• **BRIEF**:
Range to output from the entries below: the line containing "- Hunk 1, sync" through the line containing "- Before, t=4". Set it down exactly, ends included, nothing else.

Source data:
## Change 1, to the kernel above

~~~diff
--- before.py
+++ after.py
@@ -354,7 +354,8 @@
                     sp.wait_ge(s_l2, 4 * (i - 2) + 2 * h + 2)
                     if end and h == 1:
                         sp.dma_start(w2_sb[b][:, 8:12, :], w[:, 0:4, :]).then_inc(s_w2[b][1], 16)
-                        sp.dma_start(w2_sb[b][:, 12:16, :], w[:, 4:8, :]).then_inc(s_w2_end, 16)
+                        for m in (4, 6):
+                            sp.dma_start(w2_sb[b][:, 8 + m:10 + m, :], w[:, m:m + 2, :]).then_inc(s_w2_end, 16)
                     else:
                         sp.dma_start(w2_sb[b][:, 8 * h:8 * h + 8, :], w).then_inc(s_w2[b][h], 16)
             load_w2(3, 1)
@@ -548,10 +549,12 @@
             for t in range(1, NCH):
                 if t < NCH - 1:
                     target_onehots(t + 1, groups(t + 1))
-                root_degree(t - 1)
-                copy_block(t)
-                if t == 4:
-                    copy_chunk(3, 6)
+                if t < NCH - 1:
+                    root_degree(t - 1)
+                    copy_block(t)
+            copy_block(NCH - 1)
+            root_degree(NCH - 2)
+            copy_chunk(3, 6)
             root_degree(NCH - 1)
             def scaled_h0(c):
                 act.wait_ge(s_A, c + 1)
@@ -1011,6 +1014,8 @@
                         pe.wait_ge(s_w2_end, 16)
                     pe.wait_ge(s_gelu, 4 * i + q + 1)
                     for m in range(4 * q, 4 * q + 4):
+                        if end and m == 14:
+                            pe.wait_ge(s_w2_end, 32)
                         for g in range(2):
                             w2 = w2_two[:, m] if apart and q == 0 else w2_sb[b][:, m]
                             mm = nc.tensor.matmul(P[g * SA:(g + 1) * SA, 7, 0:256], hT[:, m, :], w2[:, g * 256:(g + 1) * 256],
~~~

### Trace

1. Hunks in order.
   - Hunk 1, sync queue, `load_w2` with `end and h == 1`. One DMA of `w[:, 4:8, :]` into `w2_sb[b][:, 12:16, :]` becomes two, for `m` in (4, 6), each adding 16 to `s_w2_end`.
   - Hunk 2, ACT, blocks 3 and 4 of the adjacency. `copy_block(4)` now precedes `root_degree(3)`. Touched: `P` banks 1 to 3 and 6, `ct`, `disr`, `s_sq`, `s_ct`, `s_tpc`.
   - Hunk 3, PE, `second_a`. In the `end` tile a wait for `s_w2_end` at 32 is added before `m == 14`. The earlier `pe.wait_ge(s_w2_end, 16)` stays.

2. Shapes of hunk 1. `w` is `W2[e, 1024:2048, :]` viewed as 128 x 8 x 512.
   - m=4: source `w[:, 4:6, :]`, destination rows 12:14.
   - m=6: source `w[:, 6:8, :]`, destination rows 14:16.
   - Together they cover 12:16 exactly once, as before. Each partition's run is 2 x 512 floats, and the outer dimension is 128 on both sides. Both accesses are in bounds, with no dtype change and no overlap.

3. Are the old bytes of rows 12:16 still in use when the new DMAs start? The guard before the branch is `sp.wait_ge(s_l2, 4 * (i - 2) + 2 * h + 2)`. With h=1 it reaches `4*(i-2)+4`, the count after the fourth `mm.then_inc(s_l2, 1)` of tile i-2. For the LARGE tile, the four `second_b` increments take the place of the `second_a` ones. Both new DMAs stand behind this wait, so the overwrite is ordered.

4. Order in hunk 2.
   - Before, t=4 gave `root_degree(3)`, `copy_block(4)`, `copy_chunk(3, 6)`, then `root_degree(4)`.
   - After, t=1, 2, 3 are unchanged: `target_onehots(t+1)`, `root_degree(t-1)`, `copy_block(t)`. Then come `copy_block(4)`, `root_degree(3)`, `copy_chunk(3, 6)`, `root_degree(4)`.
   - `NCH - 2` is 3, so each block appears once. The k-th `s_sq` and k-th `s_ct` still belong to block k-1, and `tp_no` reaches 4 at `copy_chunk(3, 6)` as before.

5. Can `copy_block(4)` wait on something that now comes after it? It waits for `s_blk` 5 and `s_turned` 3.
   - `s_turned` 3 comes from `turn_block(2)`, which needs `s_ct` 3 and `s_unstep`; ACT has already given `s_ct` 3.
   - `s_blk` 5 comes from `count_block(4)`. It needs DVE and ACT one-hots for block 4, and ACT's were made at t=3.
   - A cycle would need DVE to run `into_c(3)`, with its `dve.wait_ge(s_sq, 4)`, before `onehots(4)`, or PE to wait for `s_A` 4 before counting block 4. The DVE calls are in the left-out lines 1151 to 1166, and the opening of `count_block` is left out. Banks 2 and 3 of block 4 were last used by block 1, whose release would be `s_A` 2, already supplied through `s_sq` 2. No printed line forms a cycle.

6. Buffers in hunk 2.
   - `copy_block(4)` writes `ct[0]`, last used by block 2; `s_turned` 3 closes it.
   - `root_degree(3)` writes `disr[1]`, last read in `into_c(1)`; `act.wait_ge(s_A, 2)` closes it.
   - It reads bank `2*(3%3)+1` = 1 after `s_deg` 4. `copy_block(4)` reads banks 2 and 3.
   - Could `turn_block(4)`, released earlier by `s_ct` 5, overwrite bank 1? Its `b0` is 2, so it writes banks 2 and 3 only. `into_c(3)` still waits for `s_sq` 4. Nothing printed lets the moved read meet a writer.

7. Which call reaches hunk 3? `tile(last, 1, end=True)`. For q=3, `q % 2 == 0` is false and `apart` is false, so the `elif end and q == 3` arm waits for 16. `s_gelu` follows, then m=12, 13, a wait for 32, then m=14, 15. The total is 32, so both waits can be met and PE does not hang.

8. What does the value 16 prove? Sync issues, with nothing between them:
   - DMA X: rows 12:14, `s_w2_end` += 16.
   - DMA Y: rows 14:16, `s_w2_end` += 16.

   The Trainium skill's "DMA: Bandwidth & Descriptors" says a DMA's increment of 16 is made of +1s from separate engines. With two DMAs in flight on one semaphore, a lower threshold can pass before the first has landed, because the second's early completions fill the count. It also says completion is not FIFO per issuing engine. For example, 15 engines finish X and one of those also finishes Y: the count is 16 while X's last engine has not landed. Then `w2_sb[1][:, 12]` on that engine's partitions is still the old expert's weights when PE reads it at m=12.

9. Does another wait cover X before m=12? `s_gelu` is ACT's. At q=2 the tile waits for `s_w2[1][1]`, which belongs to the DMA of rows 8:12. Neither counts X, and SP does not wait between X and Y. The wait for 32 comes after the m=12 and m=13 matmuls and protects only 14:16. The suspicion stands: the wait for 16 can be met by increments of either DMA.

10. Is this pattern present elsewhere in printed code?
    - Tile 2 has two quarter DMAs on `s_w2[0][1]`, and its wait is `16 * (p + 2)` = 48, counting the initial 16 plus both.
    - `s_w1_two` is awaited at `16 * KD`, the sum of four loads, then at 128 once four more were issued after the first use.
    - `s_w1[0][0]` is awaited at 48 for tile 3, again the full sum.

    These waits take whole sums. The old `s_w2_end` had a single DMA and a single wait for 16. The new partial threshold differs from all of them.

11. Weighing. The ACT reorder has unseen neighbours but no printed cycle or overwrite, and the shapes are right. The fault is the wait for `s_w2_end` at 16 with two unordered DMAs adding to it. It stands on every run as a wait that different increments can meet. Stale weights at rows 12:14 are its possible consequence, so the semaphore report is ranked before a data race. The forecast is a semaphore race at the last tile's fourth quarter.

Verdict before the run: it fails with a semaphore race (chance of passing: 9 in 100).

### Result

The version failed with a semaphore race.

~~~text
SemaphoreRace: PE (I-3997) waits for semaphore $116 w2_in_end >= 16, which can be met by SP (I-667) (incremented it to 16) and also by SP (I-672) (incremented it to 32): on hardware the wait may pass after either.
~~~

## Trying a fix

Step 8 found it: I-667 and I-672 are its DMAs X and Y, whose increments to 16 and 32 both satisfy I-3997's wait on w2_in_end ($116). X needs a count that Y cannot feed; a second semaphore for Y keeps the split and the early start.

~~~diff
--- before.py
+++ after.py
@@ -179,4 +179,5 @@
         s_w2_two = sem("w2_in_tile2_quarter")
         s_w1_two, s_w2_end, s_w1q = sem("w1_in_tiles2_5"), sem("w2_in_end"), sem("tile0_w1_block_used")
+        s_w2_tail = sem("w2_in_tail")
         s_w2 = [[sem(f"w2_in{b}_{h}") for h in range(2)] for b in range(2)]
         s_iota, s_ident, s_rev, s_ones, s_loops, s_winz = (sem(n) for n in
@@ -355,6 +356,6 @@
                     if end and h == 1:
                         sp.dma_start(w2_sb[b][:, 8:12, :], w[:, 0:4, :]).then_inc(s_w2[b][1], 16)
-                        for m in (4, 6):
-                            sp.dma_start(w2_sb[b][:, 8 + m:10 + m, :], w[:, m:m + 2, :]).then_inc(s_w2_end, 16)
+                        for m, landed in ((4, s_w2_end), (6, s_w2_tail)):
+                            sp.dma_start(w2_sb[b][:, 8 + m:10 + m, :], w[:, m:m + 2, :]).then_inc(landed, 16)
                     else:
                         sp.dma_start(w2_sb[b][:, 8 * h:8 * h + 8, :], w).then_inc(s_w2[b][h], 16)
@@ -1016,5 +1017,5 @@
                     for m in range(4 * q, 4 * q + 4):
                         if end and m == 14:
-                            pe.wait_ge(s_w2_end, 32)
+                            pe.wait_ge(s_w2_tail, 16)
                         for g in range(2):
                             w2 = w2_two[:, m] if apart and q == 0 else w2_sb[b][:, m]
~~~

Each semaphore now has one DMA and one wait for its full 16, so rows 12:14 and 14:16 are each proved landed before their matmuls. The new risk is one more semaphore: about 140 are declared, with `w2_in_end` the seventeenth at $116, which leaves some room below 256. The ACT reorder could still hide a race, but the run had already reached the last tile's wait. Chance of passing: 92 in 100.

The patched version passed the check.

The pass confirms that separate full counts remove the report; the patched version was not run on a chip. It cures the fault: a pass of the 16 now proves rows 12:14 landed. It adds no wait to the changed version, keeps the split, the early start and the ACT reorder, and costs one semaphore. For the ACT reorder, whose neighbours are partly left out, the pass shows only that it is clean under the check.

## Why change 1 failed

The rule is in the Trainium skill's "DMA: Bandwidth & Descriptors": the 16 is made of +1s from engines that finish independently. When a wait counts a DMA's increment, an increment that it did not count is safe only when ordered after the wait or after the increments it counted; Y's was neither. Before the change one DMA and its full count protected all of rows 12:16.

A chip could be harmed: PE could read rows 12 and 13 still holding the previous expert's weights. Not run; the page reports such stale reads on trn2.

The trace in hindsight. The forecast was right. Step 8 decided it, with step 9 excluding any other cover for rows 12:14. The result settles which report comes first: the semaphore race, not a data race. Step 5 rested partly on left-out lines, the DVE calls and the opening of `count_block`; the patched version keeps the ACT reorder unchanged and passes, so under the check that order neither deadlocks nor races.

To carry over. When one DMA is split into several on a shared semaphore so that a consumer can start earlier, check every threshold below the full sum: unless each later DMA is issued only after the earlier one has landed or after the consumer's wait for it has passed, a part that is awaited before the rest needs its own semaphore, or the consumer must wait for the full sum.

• **ANSWER SPACE**:
   - Hunk 1, sync queue, `load_w2` with `end and h == 1`. One DMA of `w[:, 4:8, :]` into `w2_sb[b][:, 12:16, :]` becomes two, for `m` in (4, 6), each adding 16 to `s_w2_end`.
   - Hunk 2, ACT, blocks 3 and 4 of the adjacency. `copy_block(4)` now precedes `root_degree(3)`. Touched: `P` banks 1 to 3 and 6, `ct`, `disr`, `s_sq`, `s_ct`, `s_tpc`.
   - Hunk 3, PE, `second_a`. In the `end` tile a wait for `s_w2_end` at 32 is added before `m == 14`. The earlier `pe.wait_ge(s_w2_end, 16)` stays.

2. Shapes of hunk 1. `w` is `W2[e, 1024:2048, :]` viewed as 128 x 8 x 512.
   - m=4: source `w[:, 4:6, :]`, destination rows 12:14.
   - m=6: source `w[:, 6:8, :]`, destination rows 14:16.
   - Together they cover 12:16 exactly once, as before. Each partition's run is 2 x 512 floats, and the outer dimension is 128 on both sides. Both accesses are in bounds, with no dtype change and no overlap.

3. Are the old bytes of rows 12:16 still in use when the new DMAs start? The guard before the branch is `sp.wait_ge(s_l2, 4 * (i - 2) + 2 * h + 2)`. With h=1 it reaches `4*(i-2)+4`, the count after the fourth `mm.then_inc(s_l2, 1)` of tile i-2. For the LARGE tile, the four `second_b` increments take the place of the `second_a` ones. Both new DMAs stand behind this wait, so the overwrite is ordered.

4. Order in hunk 2.
   - Before, t=4 gave `root_degree(3)`, `copy_block(4)`, `copy_chunk(3, 6)`, then `root_degree(4)`.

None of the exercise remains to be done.